Look through the listing underneath for "zero", and copy every line that has it.

*Records to process:*
---

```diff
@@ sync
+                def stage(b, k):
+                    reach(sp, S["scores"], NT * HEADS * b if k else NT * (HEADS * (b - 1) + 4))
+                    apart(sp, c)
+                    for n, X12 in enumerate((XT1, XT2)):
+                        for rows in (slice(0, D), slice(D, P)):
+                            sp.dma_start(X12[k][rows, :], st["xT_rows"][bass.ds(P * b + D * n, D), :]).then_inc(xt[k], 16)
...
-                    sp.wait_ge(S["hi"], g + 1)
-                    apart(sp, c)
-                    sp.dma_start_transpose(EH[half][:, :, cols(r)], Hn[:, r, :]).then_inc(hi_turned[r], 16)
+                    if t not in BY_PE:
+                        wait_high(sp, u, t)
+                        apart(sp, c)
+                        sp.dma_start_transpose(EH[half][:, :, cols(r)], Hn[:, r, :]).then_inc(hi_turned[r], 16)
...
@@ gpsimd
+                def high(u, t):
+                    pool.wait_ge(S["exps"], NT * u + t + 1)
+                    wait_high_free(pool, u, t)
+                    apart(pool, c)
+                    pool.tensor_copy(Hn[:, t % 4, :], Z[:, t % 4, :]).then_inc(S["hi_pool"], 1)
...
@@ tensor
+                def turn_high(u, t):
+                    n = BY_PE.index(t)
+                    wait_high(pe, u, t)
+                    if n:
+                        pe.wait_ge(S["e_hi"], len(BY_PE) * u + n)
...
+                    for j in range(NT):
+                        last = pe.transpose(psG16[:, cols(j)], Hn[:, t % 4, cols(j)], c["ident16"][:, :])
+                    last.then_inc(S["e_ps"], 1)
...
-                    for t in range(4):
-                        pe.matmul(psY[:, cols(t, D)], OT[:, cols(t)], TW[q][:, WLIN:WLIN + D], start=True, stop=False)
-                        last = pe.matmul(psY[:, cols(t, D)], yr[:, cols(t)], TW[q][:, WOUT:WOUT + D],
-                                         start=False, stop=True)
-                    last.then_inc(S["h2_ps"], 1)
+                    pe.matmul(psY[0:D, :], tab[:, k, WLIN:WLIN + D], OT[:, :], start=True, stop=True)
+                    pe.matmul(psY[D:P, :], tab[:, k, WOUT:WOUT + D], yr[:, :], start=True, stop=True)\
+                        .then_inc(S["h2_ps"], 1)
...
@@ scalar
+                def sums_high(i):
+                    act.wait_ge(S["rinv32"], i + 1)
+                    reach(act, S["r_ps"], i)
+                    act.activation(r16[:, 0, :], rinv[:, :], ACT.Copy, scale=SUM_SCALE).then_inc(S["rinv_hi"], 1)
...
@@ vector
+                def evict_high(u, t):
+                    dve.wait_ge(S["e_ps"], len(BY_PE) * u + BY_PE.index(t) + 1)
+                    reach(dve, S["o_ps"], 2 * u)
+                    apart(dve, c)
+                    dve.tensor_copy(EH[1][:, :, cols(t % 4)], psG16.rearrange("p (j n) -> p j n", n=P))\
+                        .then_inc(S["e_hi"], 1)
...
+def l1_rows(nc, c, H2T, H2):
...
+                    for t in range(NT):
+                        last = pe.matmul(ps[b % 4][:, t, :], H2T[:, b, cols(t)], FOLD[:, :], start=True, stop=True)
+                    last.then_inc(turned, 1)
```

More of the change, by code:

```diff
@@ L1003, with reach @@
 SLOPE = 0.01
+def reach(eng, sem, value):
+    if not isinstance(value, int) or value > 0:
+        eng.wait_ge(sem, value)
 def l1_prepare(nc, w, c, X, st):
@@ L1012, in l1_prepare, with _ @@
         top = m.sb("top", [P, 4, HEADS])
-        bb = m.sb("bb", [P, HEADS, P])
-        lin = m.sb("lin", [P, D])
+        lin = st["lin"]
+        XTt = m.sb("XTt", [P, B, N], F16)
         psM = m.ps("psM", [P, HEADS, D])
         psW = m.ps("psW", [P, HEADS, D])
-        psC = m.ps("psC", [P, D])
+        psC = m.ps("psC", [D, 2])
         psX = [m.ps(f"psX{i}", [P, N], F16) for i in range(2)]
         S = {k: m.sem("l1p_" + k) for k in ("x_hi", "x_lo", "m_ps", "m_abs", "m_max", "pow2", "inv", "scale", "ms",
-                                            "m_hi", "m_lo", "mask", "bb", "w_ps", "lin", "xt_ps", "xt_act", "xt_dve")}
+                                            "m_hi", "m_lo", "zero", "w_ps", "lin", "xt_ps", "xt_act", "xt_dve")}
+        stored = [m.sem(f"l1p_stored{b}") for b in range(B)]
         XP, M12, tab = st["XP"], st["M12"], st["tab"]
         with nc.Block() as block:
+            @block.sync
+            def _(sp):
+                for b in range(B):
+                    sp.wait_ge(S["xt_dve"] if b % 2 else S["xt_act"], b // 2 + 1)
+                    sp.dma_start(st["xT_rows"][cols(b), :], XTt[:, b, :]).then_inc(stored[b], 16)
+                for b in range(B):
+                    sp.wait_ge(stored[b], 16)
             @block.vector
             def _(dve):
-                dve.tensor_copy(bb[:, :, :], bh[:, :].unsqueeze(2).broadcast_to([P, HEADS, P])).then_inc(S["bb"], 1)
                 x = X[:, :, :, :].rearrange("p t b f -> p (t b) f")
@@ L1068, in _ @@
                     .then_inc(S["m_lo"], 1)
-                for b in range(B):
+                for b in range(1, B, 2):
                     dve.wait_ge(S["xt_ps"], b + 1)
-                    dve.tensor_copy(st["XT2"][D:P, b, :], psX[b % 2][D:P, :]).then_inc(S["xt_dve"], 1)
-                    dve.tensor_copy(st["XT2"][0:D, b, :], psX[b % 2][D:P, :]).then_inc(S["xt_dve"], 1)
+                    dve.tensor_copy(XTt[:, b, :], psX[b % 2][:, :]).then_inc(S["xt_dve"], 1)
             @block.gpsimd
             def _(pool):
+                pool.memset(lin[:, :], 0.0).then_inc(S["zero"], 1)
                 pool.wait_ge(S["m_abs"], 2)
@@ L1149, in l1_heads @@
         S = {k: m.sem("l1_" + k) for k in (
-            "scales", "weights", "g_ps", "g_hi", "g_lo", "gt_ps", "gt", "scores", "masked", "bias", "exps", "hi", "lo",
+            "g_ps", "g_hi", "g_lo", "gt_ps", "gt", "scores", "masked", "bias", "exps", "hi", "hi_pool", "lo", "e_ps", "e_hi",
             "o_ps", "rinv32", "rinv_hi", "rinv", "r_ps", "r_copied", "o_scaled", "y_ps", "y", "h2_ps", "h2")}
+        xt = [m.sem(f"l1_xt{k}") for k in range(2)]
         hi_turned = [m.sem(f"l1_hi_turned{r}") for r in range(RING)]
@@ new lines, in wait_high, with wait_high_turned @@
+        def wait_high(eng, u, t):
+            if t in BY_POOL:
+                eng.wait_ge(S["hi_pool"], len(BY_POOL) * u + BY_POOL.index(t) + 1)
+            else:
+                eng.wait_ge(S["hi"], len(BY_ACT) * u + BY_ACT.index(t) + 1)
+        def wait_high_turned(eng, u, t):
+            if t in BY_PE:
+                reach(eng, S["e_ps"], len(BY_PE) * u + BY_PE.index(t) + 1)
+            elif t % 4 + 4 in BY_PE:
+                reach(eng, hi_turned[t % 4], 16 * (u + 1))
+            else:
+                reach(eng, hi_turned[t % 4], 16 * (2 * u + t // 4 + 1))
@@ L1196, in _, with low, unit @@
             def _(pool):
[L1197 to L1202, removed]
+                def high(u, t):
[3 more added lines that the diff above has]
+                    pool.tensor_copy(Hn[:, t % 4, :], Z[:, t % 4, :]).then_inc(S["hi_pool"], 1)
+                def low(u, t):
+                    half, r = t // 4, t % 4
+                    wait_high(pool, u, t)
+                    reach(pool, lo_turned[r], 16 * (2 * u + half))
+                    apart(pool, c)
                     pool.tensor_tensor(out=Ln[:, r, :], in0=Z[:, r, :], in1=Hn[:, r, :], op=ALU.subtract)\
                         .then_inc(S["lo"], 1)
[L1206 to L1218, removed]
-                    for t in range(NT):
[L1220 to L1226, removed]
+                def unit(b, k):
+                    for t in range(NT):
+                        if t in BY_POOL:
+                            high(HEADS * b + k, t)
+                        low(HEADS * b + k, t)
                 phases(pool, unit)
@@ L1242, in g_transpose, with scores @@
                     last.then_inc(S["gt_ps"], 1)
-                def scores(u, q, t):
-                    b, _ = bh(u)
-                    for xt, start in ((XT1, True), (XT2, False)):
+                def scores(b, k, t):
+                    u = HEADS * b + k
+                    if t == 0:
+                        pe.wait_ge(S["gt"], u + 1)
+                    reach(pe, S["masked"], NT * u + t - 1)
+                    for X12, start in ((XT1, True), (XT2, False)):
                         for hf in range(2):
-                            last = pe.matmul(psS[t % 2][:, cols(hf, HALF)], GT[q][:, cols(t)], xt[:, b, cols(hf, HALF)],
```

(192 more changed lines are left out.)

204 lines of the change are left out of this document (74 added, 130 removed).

---

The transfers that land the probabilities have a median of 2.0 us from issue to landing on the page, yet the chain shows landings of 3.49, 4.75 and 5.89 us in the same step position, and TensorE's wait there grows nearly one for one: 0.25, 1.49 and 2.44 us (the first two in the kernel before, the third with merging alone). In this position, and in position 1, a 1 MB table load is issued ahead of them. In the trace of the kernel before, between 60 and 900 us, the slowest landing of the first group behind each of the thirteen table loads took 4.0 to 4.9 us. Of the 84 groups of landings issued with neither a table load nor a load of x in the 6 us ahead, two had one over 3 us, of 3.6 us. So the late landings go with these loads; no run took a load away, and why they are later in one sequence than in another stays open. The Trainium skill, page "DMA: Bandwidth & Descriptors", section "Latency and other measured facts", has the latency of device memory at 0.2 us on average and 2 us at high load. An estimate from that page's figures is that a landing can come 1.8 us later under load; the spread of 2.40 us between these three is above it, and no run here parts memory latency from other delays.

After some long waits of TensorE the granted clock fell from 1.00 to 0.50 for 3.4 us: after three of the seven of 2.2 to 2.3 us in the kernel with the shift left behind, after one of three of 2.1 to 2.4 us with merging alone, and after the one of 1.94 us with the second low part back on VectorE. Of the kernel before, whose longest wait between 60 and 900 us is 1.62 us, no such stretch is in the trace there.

---

*Reply:*
+                                            "m_hi", "m_lo", "zero", "w_ps", "lin", "xt_ps", "xt_act", "xt_dve")}
+                pool.memset(lin[:, :], 0.0).then_inc(S["zero"], 1)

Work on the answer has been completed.